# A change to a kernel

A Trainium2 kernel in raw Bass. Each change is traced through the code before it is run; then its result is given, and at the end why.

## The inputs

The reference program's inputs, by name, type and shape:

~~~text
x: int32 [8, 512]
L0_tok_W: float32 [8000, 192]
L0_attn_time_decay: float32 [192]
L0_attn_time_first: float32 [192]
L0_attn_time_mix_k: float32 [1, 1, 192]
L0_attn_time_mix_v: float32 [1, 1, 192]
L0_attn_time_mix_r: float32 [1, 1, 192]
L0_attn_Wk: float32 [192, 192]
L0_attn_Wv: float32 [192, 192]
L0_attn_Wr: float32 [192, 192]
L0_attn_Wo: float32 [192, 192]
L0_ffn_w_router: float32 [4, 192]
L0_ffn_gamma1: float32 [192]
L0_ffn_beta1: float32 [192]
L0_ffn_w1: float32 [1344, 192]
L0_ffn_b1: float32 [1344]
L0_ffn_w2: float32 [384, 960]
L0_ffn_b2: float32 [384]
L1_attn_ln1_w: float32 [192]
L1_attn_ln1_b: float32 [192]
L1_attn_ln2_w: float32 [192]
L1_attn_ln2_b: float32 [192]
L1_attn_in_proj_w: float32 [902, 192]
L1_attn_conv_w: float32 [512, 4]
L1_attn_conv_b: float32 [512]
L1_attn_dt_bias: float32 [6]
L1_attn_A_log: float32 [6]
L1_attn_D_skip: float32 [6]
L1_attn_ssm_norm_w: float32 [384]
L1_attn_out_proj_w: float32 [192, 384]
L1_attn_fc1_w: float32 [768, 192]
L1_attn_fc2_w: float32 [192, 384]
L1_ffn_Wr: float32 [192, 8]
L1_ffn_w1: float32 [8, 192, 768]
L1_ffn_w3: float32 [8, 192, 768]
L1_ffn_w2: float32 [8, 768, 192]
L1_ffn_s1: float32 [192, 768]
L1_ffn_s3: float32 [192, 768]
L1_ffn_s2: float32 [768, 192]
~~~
------------------------------
Task brief:
The lines from the start of the entries above through the line containing "L1_ffn_s1: float32 [192, 768]" are the ones to return, please; copy them exactly and include both ends.

Solution for this exercise:
# A change to a kernel

A Trainium2 kernel in raw Bass. Each change is traced through the code before it is run; then its result is given, and at the end why.

## The inputs

The reference program's inputs, by name, type and shape:

~~~text
x: int32 [8, 512]
L0_tok_W: float32 [8000, 192]
L0_attn_time_decay: float32 [192]
L0_attn_time_first: float32 [192]
L0_attn_time_mix_k: float32 [1, 1, 192]
L0_attn_time_mix_v: float32 [1, 1, 192]
L0_attn_time_mix_r: float32 [1, 1, 192]
L0_attn_Wk: float32 [192, 192]
L0_attn_Wv: float32 [192, 192]
L0_attn_Wr: float32 [192, 192]
L0_attn_Wo: float32 [192, 192]
L0_ffn_w_router: float32 [4, 192]
L0_ffn_gamma1: float32 [192]
L0_ffn_beta1: float32 [192]
L0_ffn_w1: float32 [1344, 192]
L0_ffn_b1: float32 [1344]
L0_ffn_w2: float32 [384, 960]
L0_ffn_b2: float32 [384]
L1_attn_ln1_w: float32 [192]
L1_attn_ln1_b: float32 [192]
L1_attn_ln2_w: float32 [192]
L1_attn_ln2_b: float32 [192]
L1_attn_in_proj_w: float32 [902, 192]
L1_attn_conv_w: float32 [512, 4]
L1_attn_conv_b: float32 [512]
L1_attn_dt_bias: float32 [6]
L1_attn_A_log: float32 [6]
L1_attn_D_skip: float32 [6]
L1_attn_ssm_norm_w: float32 [384]
L1_attn_out_proj_w: float32 [192, 384]
L1_attn_fc1_w: float32 [768, 192]
L1_attn_fc2_w: float32 [192, 384]
L1_ffn_Wr: float32 [192, 8]
L1_ffn_w1: float32 [8, 192, 768]
L1_ffn_w3: float32 [8, 192, 768]
L1_ffn_w2: float32 [8, 768, 192]
L1_ffn_s1: float32 [192, 768]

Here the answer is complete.